Notice: The reproducibility variables underlying each score are classified using an automated LLM-based pipeline, validated against a manually labeled dataset. LLM-based classification introduces uncertainty and potential bias; scores should be interpreted as estimates. Full accuracy metrics and methodology are described in [1].

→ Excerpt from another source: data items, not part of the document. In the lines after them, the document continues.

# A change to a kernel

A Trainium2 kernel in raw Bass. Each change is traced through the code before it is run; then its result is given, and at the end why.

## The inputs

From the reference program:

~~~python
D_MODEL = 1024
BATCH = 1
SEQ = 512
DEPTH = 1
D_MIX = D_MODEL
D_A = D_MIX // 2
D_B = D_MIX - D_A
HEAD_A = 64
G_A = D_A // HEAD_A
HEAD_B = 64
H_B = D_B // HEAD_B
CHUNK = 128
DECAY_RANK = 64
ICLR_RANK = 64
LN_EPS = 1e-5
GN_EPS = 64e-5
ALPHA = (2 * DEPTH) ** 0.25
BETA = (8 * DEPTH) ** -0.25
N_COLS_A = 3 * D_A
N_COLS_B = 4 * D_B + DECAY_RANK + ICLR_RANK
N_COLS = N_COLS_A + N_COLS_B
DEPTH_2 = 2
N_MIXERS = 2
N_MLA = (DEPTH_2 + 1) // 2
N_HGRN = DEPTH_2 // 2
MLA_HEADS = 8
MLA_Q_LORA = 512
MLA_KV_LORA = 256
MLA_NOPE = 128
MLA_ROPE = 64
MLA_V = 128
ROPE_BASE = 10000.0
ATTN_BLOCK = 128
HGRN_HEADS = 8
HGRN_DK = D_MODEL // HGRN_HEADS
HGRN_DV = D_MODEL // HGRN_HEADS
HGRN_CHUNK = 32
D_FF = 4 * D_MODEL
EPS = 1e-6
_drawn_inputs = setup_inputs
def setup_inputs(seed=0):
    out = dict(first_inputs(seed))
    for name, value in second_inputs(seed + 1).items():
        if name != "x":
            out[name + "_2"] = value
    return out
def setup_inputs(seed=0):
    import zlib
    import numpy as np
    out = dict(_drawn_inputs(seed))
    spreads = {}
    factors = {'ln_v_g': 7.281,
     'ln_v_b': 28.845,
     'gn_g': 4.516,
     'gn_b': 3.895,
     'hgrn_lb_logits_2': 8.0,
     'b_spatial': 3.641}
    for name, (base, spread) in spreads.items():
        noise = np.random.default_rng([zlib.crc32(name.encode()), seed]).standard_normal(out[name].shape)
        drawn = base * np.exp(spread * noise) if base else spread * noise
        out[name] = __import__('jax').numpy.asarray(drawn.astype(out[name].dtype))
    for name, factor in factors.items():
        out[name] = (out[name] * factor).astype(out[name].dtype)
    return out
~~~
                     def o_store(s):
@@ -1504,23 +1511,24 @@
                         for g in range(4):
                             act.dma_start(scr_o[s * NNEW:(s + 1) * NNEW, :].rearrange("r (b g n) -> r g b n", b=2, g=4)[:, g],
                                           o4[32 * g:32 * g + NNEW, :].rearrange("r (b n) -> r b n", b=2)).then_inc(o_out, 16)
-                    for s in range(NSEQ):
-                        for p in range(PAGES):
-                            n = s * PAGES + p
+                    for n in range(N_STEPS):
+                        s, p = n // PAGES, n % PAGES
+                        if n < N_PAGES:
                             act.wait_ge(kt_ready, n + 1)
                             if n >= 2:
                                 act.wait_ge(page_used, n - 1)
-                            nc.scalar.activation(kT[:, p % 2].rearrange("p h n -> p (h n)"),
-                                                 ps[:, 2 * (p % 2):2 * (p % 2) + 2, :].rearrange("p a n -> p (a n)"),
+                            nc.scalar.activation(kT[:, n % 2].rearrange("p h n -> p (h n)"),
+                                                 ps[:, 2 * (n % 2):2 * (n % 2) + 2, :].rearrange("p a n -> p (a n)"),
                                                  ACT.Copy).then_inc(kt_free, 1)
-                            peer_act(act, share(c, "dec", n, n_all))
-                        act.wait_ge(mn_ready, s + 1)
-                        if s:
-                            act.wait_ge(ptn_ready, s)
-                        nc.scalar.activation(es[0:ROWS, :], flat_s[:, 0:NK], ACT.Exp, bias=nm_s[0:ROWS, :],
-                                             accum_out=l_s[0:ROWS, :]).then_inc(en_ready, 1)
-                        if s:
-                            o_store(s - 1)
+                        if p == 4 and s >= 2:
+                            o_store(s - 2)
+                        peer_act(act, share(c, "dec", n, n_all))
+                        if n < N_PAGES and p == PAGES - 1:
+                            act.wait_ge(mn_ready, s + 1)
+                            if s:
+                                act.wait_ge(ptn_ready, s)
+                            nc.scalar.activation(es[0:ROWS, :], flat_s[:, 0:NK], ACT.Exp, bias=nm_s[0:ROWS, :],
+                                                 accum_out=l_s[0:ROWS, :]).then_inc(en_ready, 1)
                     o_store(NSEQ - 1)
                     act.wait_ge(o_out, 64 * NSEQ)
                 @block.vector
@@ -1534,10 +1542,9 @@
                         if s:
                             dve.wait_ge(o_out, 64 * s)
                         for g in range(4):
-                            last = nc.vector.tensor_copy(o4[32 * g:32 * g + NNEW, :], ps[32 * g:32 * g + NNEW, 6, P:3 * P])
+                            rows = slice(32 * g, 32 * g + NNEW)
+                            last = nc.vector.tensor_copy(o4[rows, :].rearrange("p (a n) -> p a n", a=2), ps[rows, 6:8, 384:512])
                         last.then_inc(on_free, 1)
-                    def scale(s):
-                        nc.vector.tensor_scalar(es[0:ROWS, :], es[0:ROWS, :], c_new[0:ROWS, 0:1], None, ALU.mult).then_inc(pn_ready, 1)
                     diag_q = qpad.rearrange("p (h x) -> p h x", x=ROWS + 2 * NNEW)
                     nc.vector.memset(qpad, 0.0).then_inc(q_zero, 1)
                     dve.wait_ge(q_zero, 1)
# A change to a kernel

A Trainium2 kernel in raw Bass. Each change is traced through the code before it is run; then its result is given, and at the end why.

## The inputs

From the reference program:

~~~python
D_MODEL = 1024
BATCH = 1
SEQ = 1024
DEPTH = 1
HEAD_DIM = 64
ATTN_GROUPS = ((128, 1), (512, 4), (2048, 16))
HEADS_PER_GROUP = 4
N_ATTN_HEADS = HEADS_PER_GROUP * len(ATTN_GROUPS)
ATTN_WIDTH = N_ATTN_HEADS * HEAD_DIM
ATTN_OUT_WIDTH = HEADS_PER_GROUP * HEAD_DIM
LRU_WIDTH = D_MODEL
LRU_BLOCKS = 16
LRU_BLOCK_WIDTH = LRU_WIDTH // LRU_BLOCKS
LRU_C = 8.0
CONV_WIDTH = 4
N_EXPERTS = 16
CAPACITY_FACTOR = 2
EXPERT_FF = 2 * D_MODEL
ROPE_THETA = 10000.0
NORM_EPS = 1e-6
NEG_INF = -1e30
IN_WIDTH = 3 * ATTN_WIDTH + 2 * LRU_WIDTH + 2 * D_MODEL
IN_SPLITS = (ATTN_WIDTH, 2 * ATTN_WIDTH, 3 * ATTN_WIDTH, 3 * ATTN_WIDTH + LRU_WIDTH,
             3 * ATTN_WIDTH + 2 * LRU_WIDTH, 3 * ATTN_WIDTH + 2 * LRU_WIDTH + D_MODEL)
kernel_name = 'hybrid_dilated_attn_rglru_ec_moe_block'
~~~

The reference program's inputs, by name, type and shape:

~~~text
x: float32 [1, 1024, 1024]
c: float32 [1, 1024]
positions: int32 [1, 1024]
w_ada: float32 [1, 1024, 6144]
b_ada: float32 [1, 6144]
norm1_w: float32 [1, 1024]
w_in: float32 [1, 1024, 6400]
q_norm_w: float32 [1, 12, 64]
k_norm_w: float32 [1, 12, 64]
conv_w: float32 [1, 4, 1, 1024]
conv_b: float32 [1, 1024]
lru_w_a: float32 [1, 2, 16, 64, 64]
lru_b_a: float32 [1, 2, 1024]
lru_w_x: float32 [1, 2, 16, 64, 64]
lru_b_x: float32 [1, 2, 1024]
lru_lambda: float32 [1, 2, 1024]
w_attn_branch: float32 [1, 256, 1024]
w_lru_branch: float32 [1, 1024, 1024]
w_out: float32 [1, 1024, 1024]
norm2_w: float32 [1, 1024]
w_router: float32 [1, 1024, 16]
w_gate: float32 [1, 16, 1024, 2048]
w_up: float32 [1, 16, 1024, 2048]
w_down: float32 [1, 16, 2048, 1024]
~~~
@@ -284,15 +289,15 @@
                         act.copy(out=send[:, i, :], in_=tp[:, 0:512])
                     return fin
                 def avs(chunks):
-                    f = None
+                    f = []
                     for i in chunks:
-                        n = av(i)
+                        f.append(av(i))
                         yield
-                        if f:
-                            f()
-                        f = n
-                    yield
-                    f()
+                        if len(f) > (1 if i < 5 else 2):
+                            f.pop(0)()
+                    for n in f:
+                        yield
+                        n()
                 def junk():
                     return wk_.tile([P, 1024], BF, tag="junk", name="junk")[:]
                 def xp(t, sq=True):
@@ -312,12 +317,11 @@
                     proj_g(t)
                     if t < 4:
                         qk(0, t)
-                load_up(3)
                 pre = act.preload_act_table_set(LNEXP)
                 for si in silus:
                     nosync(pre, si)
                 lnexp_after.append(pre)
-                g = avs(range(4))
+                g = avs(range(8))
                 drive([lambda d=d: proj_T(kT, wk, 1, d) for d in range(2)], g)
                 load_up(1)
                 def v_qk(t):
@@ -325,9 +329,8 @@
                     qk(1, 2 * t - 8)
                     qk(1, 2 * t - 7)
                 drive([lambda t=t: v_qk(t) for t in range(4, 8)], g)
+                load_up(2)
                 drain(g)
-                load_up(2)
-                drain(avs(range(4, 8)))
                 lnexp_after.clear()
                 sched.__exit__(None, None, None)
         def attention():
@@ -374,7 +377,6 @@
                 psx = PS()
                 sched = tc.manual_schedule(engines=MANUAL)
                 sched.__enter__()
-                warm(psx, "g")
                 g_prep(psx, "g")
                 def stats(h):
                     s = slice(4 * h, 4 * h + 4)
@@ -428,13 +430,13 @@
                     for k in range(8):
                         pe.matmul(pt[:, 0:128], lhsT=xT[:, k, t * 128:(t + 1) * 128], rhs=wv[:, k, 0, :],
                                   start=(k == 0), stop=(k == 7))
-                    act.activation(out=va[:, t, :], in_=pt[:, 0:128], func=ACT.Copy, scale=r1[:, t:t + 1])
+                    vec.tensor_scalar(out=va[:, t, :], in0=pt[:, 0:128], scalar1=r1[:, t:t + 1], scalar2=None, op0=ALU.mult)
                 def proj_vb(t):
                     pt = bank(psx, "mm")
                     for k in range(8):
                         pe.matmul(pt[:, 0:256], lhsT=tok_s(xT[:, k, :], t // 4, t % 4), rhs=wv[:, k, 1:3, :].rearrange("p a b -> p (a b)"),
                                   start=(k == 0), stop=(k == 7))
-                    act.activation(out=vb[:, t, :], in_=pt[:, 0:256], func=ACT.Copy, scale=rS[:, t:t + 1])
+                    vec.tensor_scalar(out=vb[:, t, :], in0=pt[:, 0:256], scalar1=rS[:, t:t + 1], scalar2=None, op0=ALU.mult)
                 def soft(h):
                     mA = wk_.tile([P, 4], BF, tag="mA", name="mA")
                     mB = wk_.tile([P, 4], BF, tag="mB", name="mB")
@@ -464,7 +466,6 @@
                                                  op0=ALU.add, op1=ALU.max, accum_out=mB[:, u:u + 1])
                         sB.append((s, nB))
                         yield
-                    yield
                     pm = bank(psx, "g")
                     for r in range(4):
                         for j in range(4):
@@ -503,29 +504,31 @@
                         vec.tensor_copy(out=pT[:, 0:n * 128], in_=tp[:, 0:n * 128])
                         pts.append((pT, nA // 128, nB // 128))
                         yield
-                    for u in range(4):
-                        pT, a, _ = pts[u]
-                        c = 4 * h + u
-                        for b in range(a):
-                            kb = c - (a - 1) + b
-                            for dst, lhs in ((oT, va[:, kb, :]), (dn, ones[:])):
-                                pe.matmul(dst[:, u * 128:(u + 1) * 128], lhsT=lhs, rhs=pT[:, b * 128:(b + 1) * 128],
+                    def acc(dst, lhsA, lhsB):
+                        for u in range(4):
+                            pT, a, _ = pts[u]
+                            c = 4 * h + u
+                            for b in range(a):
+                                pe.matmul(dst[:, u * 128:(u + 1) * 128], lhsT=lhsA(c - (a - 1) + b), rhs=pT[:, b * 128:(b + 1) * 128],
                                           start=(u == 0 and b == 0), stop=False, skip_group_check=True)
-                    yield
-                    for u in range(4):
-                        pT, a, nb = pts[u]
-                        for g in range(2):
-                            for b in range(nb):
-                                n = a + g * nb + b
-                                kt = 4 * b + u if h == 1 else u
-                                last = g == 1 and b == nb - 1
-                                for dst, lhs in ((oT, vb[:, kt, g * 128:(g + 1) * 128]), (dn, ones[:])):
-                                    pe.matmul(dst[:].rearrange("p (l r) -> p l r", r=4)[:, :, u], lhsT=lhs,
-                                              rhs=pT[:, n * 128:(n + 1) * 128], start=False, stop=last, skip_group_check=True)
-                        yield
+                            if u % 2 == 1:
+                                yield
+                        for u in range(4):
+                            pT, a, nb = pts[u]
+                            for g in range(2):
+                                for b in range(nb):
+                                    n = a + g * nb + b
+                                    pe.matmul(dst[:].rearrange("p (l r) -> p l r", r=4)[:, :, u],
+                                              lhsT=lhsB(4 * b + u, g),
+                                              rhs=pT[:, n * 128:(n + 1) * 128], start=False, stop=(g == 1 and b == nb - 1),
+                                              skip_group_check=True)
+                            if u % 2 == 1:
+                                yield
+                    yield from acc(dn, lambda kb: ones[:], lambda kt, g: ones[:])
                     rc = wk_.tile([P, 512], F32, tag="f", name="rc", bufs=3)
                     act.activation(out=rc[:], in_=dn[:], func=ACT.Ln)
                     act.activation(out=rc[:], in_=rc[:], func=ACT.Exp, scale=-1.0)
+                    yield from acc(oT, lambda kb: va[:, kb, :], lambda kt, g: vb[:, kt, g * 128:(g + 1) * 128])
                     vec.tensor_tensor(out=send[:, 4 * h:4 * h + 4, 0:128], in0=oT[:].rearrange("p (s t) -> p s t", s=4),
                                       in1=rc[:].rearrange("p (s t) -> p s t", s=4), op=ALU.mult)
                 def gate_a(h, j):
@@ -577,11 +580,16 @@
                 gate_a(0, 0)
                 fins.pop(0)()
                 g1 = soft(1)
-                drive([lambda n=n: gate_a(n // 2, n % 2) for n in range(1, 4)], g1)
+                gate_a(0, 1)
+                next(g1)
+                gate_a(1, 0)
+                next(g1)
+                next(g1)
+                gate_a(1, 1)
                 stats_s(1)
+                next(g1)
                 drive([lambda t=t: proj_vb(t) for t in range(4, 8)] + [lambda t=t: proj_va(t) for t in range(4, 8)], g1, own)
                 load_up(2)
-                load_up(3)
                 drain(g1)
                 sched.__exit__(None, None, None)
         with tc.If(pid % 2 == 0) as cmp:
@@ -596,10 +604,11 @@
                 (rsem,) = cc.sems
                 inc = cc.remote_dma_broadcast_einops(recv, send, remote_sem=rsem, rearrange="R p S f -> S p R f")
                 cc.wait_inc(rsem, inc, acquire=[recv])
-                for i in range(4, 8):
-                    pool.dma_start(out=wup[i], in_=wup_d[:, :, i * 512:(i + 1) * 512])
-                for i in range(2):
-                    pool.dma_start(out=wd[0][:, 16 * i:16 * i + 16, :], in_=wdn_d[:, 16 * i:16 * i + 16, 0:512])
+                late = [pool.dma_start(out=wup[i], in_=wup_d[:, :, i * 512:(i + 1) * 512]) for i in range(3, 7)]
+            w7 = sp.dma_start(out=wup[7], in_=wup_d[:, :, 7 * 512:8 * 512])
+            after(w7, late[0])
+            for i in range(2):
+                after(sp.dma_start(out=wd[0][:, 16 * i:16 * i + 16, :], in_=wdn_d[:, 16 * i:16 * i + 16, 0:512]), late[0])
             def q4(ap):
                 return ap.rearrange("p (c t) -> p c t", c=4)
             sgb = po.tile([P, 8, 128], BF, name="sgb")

MaxCutBench: Revisiting and Benchmarking Graph Neural Networks for Maximum Cut

Authors: Ankur Nath, Alan Kuhnle

TMLR 2025 | Venue PDF | LLM Run Details

Reproducibility Variable Result LLM Response
Research Type Experimental Using our benchmark, we conduct an in-depth analysis of the implemented algorithms on a carefully selected set of hard instances from diverse graph datasets.
Researcher Affiliation Academia Ankur Nath EMAIL Department of Computer Science & Engineering Texas A&M University Alan Kuhnle EMAIL Department of Computer Science & Engineering Texas A&M University
Pseudocode Yes Algorithm 1 Tabu Search Algorithm 2 Extremal Optimization Algorithm
Open Source Code Yes Code, data, and pre-trained models are available at: https://github.com/ankurnath/Max Cut-Bench.
Open Datasets Yes Gset. This dataset (Ye, 2003) is extensively used to benchmark classical heuristics (Benlic & Hao, 2013; Leleu et al., 2019; 2021) for Max Cut. The dataset comprises three types of weighted and unweighted random graphs: ER graphs with uniform edge probabilities, Planar graphs with decaying connectivity, and regular Toroidal graphs. For generating training and validation distributions, we use the independent graph generator Rudy by Giovanni Rinaldi, which is used for generating Gset graphs as sourced from Ye (2003).
Dataset Splits Yes All training is performed on randomly 4000 generated graphs and the validation is performed on a fixed set of 50 held-out graphs from the same distribution. For synthetic datasets, testing is performed on 100 instances drawn from the same distribution; or upon the test instances provided in the original resource (see details in Appendix A.1).
Hardware Specification Yes All experiments were conducted on a Linux server with a GPU (NVIDIA RTX A6000) and CPU (AMD EPYC 7713), using Py Torch 2.3.0, DGL 2.2.1 (Wang, 2019) and Python 3.11.9.
Software Dependencies Yes All experiments were conducted on a Linux server with a GPU (NVIDIA RTX A6000) and CPU (AMD EPYC 7713), using Py Torch 2.3.0, DGL 2.2.1 (Wang, 2019) and Python 3.11.9.
Experiment Setup Yes For all other algorithms, we run each algorithm for 50 randomly initialized episodes with 2|V | number of search steps per episode and select the best outcome from these runs following the experimental setup of Barrett et al. (2020) and Yao et al. (2021). Experimentally, we have found that the performance of all algorithms saturates within this number of search steps (we refer the reader to Appendix A.6 for more details).